When the Ministry raised concerns in December 2022 about a lack of overnight supervision in the hostels, it asked the school to implement “appropriate overnight supervision”.

Multiple parents and students told 1News that before the Ministry stepped in, ‘dorm parents’ would normally lock up the dorms at 10:30pm and return at 6am the next day.

One parent said their son would still be up in the wee hours.

“Our son would call us at 2am and we could hear music playing and kids talking in the background. They were just left to their own devices at night.”

A year later, the parent was contacted by staff after their son was beaten by an older student inside the dorms. They believe bullying and abuse of students often occurred during a lack of supervision inside the dorms.

The former school staff member who spoke to 1News anonymously said: “We’ve had to shuffle the senior students around because we had to close down one hostel last year, so some of them were sharing dorms with juniors.”

“From day one that was a concern for me. Especially because they would just lock up the students and then go home – with no one left to look after them at night,” the staff member said.

ERO noted that while actions to improve systems around overnight supervision were initiated in early 2023, they had not yet been fully implemented at the time of its review.

In a statement in April, Limited Statutory Manager Shane Edwards said the hostel was supervised.

“The hostel operates with ‘fully active supervision.’ A Night Supervisor is based in each dormitory. Night Supervisors do dormitory checks hourly, approximately.

“This is showing positive effects on student learning at Wesley College.

“Hostel procedure and practice ensures exterior doors are locked and alarmed for safety. Borders can safely exit bedroom areas as these are not locked and given that each dormitory has a Night Supervisor present.

“The Trust Board, the new School Board and school leadership continually reviews operations as part of internal self-review that informs improvements made to date and that are continuing. “

The review said ERO as not confident that issues in its report were being sufficiently addressed by the leadership of the hostel and was concerned that the pace of change had been too slow.

School response

The school told ERO it had a strong commitment to addressing the college’s historical challenges and was working towards improving learning and providing a safe environment for all students.

ERO acknowledged changes in recent years had resulted in some improvements but stated “the school is yet to develop effective systems and processes to ensure students are entirely safe”.
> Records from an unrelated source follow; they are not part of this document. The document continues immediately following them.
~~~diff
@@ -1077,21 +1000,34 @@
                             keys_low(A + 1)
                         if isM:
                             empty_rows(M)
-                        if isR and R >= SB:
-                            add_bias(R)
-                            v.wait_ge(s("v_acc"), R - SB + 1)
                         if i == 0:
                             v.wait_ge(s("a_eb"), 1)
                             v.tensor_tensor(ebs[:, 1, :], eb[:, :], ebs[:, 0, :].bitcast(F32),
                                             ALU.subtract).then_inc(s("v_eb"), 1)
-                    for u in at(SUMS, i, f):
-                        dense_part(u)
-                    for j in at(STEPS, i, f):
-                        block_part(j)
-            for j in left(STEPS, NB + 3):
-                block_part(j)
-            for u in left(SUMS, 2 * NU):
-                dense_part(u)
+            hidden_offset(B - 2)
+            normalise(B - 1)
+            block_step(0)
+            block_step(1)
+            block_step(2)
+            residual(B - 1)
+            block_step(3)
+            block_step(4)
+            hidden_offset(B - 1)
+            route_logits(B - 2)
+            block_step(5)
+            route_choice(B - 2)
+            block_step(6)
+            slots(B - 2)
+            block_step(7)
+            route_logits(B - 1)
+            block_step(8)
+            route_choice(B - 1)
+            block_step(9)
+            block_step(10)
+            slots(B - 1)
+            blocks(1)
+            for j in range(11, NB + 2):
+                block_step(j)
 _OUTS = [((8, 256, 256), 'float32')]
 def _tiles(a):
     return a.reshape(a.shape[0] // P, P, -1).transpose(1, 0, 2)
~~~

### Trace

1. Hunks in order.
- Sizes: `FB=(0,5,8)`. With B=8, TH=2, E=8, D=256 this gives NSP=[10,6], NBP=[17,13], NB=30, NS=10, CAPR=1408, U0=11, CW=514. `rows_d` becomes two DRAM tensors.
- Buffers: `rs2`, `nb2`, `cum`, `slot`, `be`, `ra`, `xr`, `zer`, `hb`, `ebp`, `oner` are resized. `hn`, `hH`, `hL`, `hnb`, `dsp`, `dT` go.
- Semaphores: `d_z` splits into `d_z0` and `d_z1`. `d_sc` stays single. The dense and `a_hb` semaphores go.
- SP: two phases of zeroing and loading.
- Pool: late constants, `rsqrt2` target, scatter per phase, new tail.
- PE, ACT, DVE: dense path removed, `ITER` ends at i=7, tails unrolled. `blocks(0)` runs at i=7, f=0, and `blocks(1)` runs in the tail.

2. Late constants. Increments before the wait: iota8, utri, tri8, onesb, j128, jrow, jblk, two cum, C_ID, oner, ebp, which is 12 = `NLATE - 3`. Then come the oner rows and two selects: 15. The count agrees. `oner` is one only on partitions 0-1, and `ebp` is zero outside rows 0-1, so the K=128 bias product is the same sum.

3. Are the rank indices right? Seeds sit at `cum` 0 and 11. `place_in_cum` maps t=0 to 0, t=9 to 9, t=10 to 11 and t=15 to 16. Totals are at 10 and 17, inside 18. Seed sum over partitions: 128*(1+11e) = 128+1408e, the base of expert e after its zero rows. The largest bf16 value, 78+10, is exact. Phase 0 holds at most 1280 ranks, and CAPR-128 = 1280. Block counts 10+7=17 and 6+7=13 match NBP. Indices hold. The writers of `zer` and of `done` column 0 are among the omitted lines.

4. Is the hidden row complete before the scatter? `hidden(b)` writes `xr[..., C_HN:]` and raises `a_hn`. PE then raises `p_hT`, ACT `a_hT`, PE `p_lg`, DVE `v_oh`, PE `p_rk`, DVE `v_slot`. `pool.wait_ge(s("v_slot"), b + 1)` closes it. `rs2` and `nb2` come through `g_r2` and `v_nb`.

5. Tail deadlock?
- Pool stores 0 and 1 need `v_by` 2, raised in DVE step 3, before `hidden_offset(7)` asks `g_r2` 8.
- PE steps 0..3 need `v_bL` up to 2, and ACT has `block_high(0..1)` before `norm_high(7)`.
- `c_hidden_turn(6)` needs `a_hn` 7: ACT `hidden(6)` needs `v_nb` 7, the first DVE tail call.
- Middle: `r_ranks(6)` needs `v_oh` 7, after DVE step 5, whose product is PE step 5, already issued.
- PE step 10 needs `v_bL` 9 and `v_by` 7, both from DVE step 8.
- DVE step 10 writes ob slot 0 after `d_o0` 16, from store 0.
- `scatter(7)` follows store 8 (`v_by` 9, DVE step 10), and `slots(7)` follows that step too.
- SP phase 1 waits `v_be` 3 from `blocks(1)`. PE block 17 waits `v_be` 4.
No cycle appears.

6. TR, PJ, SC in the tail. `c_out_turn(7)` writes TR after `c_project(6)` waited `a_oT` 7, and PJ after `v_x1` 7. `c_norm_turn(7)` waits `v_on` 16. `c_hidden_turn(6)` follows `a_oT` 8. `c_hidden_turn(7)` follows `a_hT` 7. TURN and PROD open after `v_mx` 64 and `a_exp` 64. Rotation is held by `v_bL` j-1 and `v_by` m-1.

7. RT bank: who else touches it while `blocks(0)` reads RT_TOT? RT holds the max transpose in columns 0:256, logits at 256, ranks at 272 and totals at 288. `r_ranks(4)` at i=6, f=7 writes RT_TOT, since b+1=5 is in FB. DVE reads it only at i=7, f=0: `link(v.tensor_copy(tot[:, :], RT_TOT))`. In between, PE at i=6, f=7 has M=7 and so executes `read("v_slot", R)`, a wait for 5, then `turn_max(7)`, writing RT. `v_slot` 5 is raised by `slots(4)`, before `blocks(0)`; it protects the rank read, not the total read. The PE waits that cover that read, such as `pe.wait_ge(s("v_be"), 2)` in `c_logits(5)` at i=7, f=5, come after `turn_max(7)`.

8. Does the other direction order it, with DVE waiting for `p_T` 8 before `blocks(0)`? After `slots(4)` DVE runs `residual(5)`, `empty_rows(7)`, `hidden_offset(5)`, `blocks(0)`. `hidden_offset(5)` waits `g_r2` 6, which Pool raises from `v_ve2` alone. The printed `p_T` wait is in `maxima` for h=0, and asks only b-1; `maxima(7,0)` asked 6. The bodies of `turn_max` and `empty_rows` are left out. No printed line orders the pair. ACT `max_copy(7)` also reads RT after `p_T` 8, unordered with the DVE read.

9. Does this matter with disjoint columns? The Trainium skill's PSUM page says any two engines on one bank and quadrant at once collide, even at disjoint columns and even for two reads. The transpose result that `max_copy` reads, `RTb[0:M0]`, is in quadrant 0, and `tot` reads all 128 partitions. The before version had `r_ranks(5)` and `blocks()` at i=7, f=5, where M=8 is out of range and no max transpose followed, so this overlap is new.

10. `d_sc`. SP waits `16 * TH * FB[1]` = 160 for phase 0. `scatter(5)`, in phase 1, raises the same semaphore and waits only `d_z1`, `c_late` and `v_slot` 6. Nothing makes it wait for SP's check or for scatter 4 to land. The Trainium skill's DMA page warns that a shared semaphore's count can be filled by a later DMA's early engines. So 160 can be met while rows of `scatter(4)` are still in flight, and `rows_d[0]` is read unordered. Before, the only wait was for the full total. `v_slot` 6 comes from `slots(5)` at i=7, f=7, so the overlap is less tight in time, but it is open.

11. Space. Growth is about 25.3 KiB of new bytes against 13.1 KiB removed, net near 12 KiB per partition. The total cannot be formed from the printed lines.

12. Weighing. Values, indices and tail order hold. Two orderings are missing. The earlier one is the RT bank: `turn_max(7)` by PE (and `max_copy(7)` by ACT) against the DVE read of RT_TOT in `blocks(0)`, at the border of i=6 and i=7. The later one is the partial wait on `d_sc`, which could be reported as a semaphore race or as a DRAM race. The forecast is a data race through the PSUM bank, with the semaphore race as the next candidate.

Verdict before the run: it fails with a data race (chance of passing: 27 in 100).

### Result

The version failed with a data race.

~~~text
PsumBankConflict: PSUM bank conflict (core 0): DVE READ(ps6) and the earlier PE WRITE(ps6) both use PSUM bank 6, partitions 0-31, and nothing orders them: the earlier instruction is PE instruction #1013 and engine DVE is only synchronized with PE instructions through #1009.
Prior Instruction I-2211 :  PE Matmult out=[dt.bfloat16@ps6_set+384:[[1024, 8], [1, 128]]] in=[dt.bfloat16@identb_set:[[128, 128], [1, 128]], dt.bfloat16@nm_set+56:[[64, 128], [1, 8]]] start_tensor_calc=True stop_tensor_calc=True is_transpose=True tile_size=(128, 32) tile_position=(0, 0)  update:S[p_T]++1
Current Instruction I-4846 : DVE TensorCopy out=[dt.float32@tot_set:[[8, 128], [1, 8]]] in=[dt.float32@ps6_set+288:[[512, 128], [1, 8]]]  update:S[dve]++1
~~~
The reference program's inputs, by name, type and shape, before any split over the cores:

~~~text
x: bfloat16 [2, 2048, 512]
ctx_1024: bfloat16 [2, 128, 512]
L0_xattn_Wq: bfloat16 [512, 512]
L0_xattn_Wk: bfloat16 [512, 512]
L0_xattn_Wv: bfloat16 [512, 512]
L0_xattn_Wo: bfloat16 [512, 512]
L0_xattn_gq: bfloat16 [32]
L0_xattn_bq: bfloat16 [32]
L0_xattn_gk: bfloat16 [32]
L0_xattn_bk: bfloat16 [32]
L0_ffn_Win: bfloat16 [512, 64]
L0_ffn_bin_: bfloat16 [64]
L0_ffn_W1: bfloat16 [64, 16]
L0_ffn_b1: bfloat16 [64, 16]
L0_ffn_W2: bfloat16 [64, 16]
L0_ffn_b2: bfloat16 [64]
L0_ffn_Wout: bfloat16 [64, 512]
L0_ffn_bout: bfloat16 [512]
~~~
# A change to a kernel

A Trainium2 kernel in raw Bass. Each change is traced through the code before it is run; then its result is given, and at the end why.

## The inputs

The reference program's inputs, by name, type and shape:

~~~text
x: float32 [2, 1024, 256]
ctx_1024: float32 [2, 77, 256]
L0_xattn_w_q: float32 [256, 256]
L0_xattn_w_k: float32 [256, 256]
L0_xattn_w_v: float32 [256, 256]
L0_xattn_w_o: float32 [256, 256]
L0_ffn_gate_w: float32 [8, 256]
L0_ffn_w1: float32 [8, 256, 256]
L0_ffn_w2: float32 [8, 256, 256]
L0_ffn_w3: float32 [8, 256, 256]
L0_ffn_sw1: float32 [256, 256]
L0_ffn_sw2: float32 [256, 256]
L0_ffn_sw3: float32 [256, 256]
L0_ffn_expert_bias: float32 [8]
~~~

Some recently introduced initiatives and changes haven’t been in place long enough for ERO or the school to know if they are having the desired impact, according to the review.

ERO also stated recommendations from three separate reviews commissioned by the school between 2019 and 2021 were yet to be fully implemented.

Students at the school.

ERO has recommended a “thorough overhaul” of the school’s policies and procedures and said there needed to be “particular attention to developing child protection policies that align with current legislation”.

Since the review, ERO noted the Wesley College School board had taken steps to strengthen governance practice, including undertaking training and reviewing changes to policies.

School leaders have initiated a student survey to inform wellbeing and had plans for professional development of staff towards areas outlined in the report.

The Ministry of Education had also appointed a practitioner to help raise student achievement and improve the school’s capability.

ERO recommended that the Ministry continued its intervention and that the school board sought external expertise and support to strengthen governance practices and effectiveness.

The Trust Board, which is separate to the School Board and manages the school hostel responded to concerns raised by 1News in regard to overnight supervision issues in May.

“The Wesley College Trust Board employ security staff from the firm Simply Security and we can confirm all staff on site, including the security staff, comply with the regulations of The Children Act 2014,” chair Jan Tasker said in a statement.

“As a safety measure we now have an awake duty person in each of our five dormitories every night in addition to the security staff.”